Department d'Electrònica, Enginyeria i Arquitectura La Salle, Quatre Camins 30 08022 Barcelona – Spain
Received: 30 October 2007 / Accepted: 21 November 2007 / Published: 23 November 2007
By introducing a percentage of conductive material during the manufacture of sewing thread, it is possible to obtain a fabric which is able to detect variations in pressure in certain areas. In previous experiments the existence of resistance variations has been demonstrated, although some constrains of cause and effect were found in the fabric. The research has been concentrated in obtaining a fabric that allows electronic detection of its shape changes. Additionally, and because a causal behavior is needed, it is necessary that the fabric recovers its original shape when the external forces cease. The structure of the fabric varies with the type of deformation applied. Two kinds of deformation are described: those caused by stretching and those caused by pressure. This last type of deformation gives different responses depending on the conductivity of the object used to cause the pressure. This effect is related to the type of thread used to manufacture the fabric. So, if the pressure is caused by a finger the response is different compared to the response caused by a conductive object. Another fact that has to be mentioned is that a pressure in a specific point of the fabric can affect other detection points depending on the force applied. This effect is related to the fabric structure. The goals of this article are validating the structure of the fabric used, as well as the study of the two types of deformation mentioned before.
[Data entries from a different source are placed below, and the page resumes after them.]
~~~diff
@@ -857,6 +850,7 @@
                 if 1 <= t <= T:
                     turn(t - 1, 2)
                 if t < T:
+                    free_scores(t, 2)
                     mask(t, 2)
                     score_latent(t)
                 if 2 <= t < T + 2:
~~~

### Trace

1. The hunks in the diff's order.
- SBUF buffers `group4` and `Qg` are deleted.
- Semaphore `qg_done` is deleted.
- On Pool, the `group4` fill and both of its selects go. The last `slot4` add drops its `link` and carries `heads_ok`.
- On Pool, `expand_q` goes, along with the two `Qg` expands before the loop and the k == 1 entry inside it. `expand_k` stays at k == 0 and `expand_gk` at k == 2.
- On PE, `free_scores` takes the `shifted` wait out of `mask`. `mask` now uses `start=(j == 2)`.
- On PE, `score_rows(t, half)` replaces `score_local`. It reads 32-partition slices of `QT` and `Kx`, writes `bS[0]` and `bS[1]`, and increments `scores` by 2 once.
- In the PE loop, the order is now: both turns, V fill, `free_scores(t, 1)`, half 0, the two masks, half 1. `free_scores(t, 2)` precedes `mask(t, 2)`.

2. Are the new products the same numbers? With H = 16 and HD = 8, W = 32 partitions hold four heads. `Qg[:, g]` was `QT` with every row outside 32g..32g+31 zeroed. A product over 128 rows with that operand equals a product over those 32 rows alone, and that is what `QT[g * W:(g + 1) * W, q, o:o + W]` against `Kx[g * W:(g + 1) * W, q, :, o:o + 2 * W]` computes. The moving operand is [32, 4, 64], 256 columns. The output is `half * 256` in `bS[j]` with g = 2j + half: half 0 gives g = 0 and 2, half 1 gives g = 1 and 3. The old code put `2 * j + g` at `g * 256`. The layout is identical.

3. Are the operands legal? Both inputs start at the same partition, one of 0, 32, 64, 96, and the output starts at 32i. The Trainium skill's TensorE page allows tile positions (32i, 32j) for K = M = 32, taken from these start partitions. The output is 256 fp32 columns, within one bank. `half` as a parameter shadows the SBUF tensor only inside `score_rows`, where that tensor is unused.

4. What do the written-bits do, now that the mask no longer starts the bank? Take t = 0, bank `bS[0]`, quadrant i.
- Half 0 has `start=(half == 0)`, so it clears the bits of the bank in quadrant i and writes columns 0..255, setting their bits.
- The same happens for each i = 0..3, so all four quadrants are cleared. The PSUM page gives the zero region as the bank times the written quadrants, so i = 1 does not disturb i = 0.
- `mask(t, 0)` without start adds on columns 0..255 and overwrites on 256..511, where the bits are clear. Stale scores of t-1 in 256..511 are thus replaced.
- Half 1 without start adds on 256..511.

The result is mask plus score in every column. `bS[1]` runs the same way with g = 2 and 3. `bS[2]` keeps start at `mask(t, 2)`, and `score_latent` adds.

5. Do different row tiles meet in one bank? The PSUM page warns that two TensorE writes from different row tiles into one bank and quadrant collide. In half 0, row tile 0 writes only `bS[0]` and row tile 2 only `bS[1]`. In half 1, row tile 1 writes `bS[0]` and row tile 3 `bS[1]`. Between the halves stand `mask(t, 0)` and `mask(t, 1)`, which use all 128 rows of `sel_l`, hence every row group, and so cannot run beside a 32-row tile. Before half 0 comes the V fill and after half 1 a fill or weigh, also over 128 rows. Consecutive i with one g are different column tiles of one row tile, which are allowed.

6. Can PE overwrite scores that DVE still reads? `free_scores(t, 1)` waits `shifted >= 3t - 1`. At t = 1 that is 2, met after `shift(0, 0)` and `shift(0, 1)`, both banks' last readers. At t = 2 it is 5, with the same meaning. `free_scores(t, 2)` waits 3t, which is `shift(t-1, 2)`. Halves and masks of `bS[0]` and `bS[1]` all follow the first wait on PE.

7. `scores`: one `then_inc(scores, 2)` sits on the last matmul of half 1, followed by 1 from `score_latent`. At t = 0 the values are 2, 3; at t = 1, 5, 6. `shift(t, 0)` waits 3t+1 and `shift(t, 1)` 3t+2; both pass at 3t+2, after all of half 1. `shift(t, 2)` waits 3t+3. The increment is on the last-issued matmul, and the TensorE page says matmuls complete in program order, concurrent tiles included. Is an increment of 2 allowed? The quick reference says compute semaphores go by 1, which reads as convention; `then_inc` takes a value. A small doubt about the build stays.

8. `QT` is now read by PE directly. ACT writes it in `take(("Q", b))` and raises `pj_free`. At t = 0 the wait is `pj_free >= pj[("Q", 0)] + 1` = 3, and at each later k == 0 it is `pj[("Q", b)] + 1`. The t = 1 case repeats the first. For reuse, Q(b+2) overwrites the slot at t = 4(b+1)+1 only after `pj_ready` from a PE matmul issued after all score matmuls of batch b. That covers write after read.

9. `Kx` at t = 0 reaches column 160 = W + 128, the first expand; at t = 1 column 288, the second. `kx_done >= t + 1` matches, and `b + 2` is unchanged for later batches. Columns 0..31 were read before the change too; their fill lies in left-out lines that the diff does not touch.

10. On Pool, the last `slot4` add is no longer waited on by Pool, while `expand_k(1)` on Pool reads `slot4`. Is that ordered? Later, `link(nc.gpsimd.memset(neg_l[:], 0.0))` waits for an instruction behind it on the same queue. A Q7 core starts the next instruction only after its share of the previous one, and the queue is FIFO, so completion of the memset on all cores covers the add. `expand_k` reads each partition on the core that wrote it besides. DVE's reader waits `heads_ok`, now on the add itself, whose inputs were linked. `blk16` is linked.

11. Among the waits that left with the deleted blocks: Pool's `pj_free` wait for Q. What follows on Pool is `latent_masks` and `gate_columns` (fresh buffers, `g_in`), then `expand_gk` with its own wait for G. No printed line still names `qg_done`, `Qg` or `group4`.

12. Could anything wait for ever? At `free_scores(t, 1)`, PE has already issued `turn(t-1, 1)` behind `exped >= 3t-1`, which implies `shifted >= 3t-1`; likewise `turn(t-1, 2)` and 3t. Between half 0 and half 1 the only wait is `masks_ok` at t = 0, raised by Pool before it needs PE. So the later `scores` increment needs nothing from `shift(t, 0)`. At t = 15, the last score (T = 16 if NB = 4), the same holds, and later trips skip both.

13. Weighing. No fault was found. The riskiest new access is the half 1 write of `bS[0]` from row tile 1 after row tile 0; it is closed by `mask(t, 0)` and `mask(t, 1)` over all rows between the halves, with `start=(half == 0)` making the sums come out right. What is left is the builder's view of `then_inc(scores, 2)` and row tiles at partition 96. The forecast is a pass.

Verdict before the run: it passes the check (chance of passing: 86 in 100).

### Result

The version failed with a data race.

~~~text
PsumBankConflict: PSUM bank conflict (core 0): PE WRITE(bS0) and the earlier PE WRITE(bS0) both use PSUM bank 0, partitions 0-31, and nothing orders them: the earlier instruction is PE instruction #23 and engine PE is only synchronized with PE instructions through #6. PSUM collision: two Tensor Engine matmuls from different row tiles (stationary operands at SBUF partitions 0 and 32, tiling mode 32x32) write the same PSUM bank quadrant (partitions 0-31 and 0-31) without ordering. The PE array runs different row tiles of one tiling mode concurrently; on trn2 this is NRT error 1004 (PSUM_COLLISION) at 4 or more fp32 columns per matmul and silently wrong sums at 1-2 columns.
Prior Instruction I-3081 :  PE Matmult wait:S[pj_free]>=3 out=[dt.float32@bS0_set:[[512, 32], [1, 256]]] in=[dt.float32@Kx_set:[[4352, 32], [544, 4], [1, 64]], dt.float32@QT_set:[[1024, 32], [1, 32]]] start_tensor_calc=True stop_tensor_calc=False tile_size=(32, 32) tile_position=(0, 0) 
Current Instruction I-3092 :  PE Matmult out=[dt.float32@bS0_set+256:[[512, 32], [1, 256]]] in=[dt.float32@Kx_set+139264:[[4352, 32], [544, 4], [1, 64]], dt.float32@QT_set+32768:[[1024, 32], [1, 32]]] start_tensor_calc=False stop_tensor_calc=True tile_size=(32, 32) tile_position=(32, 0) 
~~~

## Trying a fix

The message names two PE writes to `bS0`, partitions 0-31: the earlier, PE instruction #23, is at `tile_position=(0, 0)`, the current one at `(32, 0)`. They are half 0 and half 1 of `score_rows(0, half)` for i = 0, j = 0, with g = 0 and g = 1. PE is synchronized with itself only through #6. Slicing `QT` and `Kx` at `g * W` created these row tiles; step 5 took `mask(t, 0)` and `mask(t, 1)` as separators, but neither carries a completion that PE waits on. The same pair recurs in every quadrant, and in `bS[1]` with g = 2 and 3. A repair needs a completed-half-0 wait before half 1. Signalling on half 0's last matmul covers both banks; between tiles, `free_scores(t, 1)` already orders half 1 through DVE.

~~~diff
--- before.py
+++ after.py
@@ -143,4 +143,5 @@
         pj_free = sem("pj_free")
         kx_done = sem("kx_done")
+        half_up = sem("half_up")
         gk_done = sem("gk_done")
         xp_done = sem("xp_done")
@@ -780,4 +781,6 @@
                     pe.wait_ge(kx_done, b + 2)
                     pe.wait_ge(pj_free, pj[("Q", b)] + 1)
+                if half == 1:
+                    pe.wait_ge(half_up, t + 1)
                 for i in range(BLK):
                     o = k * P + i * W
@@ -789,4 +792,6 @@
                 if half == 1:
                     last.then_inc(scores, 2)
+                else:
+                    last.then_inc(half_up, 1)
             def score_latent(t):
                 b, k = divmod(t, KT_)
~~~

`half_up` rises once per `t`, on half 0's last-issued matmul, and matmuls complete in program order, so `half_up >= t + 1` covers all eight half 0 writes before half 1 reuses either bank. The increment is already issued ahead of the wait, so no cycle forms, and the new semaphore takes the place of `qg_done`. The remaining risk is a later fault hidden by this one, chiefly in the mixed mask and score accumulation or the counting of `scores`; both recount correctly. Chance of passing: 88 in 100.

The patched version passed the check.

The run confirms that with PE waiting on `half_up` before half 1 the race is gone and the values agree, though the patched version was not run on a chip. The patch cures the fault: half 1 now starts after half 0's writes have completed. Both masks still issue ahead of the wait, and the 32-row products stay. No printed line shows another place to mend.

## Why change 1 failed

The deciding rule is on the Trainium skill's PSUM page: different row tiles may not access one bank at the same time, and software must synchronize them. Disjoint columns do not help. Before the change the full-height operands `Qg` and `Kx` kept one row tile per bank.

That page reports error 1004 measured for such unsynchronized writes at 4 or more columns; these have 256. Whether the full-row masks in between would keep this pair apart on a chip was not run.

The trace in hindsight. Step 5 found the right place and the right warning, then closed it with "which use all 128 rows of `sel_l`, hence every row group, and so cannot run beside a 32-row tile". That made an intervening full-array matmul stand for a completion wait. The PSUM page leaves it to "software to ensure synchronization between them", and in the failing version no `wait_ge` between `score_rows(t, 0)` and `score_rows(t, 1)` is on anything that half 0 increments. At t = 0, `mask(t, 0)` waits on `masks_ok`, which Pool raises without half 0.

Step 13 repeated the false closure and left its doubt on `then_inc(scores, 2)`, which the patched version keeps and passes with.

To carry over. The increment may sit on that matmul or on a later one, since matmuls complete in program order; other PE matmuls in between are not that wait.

Keywords:weave; conductive thread; stretching; pressure
Intelligent textiles, also known as smart fabrics, electronic textiles, or e-textiles, have attracted considerable attentions worldwide due to their potential to bring revolutionary impacts on human life.
Nowadays the major part of the research efforts in this topic is centered in finding the way to integrate textile and electronics. The goal is finding how to achieve natural interaction with people wearing the textile. This interaction could be achieved, for example, using the wave as interface for controlling the most common gadgets [1-4]. From this point of view, it could be possible to integrate touch pads onto jackets to control MP3 players. One way to achieve this objective is to improve the wave and the electronic system to integrate them. This means developing electronic systems on flexible supports that have to be resistant enough to allow washing and being attached to the wave without malfunctioning. While integrated in the fabric, these electronic devices act as sensors and/or data loggers.
The previous approach is not used in our research. The objective is having a wave that acts as a sensor itself, without any additional electronics. So, the basis of this study is determining the structure of the fabric and its characterization .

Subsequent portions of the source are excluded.